- **Records supplied**

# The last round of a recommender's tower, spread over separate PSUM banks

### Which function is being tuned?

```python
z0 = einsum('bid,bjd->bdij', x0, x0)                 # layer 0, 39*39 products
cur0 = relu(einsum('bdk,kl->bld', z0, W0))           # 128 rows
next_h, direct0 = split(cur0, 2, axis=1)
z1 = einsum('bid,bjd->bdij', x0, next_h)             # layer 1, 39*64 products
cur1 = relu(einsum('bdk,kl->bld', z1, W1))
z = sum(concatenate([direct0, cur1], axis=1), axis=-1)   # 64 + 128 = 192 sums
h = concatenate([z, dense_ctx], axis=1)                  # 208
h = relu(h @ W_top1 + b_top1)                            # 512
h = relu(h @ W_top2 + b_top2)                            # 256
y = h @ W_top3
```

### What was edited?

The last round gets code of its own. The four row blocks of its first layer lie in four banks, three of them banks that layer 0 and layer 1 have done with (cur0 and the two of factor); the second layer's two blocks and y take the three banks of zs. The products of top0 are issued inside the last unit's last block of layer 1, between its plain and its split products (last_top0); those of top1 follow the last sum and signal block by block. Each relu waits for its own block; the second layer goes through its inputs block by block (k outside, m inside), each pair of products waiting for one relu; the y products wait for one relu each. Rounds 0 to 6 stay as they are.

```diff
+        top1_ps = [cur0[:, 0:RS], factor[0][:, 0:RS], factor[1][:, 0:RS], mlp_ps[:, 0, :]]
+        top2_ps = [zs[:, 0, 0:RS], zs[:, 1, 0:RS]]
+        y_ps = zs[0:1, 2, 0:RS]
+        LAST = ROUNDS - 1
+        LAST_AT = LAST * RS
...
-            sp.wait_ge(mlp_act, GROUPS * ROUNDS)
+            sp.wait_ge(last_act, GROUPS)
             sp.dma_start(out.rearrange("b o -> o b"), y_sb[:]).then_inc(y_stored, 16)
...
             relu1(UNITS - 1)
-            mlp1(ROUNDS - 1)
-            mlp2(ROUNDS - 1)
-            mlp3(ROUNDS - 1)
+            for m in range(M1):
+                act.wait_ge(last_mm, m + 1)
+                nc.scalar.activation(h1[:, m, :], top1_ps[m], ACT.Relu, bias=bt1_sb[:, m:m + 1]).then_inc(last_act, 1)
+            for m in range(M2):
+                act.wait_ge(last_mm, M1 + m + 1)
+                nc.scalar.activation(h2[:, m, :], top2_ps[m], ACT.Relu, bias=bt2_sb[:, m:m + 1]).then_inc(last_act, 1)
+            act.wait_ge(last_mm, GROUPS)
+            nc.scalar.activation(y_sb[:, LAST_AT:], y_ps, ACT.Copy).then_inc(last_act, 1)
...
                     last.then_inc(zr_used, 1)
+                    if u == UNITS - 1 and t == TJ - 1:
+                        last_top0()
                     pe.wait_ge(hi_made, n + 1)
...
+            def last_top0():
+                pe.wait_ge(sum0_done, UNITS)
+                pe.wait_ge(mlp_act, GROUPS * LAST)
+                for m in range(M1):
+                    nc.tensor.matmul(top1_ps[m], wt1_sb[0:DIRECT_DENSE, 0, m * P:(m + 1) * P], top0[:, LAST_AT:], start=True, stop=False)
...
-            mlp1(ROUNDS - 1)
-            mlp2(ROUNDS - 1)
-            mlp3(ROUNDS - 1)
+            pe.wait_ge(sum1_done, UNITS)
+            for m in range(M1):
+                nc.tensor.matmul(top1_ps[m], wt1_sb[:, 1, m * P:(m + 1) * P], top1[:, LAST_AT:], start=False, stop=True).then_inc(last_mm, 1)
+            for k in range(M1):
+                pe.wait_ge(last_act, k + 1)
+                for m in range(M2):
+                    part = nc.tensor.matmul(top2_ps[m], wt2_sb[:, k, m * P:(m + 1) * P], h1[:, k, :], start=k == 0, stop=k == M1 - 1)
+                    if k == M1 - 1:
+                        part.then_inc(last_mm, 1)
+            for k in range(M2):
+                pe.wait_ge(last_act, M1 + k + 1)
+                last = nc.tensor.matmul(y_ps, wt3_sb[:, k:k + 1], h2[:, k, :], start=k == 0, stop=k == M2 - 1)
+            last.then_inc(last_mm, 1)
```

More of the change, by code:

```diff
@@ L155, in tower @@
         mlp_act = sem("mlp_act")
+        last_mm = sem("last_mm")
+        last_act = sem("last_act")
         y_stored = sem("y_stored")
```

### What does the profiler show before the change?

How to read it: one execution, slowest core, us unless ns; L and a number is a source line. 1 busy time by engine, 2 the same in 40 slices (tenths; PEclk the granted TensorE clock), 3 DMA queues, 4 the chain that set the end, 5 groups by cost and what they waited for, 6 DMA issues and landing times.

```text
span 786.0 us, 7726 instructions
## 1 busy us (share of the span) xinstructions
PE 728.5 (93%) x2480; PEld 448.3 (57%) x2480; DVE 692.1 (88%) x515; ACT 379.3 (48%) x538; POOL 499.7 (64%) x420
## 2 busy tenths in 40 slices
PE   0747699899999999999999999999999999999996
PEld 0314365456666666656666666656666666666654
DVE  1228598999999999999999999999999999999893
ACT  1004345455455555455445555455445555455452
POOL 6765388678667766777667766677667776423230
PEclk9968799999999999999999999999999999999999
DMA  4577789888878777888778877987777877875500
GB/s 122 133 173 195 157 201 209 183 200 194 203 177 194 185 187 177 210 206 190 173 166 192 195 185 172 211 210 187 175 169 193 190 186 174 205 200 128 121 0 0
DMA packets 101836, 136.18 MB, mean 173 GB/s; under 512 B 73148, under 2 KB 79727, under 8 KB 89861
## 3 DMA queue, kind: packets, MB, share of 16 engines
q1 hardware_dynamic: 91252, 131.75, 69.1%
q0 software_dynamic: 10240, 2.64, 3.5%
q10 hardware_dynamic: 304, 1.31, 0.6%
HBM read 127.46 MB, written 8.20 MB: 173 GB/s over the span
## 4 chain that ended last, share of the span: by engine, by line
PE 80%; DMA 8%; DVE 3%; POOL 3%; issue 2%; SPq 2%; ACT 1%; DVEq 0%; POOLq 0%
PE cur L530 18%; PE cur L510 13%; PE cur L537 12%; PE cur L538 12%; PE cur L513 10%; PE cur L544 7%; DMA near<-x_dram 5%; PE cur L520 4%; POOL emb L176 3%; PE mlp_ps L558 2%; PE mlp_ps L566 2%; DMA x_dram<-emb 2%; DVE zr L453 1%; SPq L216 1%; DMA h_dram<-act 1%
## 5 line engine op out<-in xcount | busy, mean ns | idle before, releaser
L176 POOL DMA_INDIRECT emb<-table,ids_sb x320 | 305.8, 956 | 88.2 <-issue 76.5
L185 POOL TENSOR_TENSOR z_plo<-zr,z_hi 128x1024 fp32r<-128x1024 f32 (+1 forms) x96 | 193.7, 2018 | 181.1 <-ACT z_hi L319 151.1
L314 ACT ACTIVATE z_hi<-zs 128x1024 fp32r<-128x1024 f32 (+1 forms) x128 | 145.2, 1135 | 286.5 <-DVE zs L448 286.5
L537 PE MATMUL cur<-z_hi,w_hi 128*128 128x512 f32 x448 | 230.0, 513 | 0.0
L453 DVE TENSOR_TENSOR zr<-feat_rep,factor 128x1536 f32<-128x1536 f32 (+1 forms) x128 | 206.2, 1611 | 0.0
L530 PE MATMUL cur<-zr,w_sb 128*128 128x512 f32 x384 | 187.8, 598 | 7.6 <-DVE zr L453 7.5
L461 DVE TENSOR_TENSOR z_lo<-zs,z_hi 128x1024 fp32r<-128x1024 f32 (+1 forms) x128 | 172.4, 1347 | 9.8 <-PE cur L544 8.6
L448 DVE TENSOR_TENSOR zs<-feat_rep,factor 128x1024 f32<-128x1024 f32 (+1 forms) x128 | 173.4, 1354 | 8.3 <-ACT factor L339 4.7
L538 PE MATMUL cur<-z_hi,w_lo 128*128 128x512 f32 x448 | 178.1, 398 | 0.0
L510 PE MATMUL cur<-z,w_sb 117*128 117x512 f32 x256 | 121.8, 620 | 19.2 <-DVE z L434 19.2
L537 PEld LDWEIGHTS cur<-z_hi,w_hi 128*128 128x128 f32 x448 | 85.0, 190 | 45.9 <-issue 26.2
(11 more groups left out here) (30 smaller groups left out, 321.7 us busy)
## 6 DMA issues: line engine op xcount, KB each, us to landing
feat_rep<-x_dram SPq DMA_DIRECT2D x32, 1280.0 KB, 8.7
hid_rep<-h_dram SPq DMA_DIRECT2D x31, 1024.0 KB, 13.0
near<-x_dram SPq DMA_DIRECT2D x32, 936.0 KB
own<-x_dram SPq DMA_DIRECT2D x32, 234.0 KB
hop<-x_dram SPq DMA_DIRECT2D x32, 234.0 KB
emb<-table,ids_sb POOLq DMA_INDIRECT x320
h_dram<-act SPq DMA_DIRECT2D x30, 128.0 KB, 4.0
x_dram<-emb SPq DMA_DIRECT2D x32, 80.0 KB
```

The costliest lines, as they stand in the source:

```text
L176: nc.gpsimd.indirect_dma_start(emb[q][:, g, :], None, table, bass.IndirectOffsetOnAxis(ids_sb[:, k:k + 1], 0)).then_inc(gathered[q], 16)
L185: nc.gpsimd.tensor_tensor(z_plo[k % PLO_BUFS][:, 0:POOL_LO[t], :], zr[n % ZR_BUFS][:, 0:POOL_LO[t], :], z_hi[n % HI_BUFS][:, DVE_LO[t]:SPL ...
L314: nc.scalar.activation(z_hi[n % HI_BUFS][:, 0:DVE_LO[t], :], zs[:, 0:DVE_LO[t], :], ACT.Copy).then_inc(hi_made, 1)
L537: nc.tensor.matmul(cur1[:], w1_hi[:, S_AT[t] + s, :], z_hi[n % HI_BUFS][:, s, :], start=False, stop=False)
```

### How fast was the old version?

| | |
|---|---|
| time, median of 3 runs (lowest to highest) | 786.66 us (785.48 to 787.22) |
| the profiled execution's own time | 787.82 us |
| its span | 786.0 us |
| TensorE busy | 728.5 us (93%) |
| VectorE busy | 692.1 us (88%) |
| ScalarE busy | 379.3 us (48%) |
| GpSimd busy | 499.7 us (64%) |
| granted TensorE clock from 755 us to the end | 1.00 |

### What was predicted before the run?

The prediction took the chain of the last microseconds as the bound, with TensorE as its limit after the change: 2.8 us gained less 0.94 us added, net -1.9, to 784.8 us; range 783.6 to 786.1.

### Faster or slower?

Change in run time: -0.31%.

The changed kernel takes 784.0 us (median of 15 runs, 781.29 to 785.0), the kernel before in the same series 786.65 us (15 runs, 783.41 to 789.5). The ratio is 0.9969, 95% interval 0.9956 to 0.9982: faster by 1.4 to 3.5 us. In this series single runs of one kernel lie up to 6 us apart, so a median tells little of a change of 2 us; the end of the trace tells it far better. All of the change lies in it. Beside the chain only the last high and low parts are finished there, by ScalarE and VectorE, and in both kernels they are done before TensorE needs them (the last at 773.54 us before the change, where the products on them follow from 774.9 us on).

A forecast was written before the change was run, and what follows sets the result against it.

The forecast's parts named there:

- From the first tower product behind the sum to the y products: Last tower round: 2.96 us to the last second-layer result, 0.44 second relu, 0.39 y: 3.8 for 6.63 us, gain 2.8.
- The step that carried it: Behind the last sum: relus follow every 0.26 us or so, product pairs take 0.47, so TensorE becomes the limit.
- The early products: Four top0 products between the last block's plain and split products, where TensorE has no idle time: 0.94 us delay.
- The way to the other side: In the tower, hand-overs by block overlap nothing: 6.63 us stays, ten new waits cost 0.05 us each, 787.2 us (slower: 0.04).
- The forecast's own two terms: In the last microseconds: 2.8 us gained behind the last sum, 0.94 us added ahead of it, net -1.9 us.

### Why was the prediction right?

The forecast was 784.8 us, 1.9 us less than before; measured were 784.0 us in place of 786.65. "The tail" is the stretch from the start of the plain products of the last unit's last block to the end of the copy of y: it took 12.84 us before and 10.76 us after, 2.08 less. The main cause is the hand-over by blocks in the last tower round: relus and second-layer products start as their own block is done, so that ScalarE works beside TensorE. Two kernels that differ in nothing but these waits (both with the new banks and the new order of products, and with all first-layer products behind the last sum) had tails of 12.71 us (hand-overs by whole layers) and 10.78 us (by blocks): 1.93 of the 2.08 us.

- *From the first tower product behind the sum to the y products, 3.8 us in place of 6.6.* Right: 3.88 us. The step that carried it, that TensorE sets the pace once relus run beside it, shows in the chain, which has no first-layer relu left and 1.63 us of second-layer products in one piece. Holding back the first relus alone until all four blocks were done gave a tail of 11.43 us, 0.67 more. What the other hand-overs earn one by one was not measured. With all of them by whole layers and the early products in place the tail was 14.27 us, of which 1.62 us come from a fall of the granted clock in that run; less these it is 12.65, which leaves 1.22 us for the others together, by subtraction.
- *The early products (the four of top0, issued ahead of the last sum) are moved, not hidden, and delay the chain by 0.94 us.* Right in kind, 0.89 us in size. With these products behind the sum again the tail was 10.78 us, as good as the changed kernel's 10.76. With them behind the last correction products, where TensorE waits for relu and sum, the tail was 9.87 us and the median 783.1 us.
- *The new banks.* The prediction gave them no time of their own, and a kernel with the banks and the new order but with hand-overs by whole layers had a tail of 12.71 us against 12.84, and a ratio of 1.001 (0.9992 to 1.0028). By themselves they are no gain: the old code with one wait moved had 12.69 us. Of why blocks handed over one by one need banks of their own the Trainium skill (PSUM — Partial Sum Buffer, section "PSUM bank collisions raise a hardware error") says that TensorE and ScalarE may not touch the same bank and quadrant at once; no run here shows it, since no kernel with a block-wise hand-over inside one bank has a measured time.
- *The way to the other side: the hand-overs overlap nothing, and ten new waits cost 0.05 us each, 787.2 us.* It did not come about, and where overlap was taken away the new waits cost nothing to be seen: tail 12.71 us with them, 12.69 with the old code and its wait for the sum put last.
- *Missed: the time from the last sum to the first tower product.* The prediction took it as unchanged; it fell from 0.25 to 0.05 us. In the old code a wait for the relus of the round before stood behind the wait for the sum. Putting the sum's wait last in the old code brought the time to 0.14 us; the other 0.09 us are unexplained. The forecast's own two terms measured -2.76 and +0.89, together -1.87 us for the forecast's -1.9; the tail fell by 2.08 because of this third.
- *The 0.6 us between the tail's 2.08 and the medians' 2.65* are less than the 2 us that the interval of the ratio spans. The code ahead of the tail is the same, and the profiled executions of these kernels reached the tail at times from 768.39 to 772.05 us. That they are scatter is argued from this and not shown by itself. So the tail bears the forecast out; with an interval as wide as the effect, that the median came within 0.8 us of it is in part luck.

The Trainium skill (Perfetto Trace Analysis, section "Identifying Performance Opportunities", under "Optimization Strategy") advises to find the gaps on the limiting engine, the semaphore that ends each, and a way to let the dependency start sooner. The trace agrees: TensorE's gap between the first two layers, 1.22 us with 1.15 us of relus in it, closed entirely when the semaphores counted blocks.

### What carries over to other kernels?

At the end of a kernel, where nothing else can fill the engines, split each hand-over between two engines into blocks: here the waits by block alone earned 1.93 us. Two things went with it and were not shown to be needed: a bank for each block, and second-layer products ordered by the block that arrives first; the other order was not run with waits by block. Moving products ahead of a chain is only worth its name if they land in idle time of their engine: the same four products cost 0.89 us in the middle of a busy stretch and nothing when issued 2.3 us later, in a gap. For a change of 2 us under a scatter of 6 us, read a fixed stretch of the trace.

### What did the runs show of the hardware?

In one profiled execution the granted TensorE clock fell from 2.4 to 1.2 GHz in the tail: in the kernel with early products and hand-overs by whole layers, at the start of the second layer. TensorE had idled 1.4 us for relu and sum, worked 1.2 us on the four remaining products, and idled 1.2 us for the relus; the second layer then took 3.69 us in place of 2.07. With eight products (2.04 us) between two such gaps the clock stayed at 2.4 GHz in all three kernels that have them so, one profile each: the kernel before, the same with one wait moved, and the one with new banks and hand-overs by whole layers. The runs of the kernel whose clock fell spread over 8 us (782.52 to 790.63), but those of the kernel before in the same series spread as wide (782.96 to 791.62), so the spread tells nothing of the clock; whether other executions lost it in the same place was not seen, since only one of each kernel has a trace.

- **What is required**
Report how many lines of the records hold the word "tells", and supply no other text.

- **Result for this exercise**
2